President Biden is counting on a reinvigorated IRS to help fund some of his more ambitious spending plans, but The Wall Street Journal’s Richard Rubin says Tuesday that revitalizing the agency may be more challenging than some policymakers expect.
There’s little doubt that the IRS needs help. The agency has lost about 15% of its workforce over the last decade, making it harder to provide services to taxpayers, and the percentage of taxpayers being audited recently fell to a 40-year low. As a result, the value of missed tax collections has soared, and Commissioner Charles Rettig said last week that the underpayment of taxes may come to $1 trillion each year.
Lawmakers have eased a long-term decline in funding recently, providing a modest boost to the agency in the past few years.
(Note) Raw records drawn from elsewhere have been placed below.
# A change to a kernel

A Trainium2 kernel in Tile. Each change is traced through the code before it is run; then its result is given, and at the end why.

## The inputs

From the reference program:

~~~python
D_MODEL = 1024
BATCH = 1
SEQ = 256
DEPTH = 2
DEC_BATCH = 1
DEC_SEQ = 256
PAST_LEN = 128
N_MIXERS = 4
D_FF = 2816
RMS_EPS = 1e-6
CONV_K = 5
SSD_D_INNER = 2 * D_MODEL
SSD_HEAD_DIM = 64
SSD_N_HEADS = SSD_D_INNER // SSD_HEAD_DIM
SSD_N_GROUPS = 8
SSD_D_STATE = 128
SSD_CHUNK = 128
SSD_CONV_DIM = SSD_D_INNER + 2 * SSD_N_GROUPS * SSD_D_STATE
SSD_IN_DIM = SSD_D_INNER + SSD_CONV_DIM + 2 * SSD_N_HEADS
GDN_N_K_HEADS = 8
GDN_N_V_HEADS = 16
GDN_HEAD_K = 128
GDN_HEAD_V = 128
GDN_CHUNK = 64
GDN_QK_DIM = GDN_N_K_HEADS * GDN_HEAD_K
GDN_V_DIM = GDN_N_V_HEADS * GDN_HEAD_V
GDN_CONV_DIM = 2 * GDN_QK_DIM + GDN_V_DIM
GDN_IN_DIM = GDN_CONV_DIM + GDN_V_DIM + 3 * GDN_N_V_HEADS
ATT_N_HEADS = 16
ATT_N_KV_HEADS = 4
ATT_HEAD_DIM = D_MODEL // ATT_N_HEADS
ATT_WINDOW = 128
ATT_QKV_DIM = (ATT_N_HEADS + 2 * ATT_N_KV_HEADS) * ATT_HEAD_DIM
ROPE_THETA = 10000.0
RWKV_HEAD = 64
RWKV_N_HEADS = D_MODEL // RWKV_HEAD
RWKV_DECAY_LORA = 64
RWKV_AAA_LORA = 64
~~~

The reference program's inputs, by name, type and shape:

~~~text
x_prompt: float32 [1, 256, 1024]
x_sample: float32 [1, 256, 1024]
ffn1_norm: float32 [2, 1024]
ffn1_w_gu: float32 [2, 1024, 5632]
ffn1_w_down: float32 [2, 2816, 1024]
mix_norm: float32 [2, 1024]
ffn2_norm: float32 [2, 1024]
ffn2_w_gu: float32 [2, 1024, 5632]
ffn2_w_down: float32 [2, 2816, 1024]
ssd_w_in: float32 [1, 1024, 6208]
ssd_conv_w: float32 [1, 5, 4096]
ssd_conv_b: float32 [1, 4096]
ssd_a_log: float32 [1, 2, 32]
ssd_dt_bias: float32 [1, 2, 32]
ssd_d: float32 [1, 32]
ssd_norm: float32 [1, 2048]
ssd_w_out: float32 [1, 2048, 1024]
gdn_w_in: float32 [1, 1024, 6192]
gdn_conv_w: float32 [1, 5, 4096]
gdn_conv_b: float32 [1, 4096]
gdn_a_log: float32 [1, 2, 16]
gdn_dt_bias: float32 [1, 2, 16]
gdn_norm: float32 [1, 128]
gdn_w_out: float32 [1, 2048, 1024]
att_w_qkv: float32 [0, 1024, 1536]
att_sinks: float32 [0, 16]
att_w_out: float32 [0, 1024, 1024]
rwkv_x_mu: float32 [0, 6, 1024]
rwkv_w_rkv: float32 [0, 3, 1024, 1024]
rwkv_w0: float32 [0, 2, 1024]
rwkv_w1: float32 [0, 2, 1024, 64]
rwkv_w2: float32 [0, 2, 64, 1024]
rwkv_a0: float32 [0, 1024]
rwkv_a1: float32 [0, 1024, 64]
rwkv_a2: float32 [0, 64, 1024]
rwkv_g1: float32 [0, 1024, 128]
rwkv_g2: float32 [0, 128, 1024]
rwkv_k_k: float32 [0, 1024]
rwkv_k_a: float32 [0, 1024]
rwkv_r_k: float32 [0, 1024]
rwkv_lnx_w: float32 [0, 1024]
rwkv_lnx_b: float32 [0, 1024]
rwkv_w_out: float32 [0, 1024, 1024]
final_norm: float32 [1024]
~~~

But Rubin says that additional funding may not be enough.
“A turnaround takes more than money,” Rubin writes. “It is a management challenge as complex as the IRS itself. The agency is a collections company, police force, law firm, financial institution, call center and high-security information-technology shop rolled into one. It operates with political constraints no private company faces, such as budgets that fluctuate with election results and pushback from influential businesses large and small when it ramps up enforcement.”
IRS advocates say that the key to restoring the agency is straightforward: it needs a lot more well-trained people, especially those who can investigate complex partnerships and elaborate tax avoidance schemes. But it takes time to develop those skills.
“If we get funding—let’s say tomorrow or next year—for a lot of revenue agents that would be fantastic,” Deputy Commissioner Sunita Lough told Rubin, “but the results take a long time.”
Former IRS commissioner Charles Rossotti said he would wait to see how the revival effort plays out. “If I hadn’t lived in Washington for 50 years, I would say, ‘Wow, this is the moment, definitely,’” he told Rubin. However, given his experience, “I’m a little more cautious,” he said.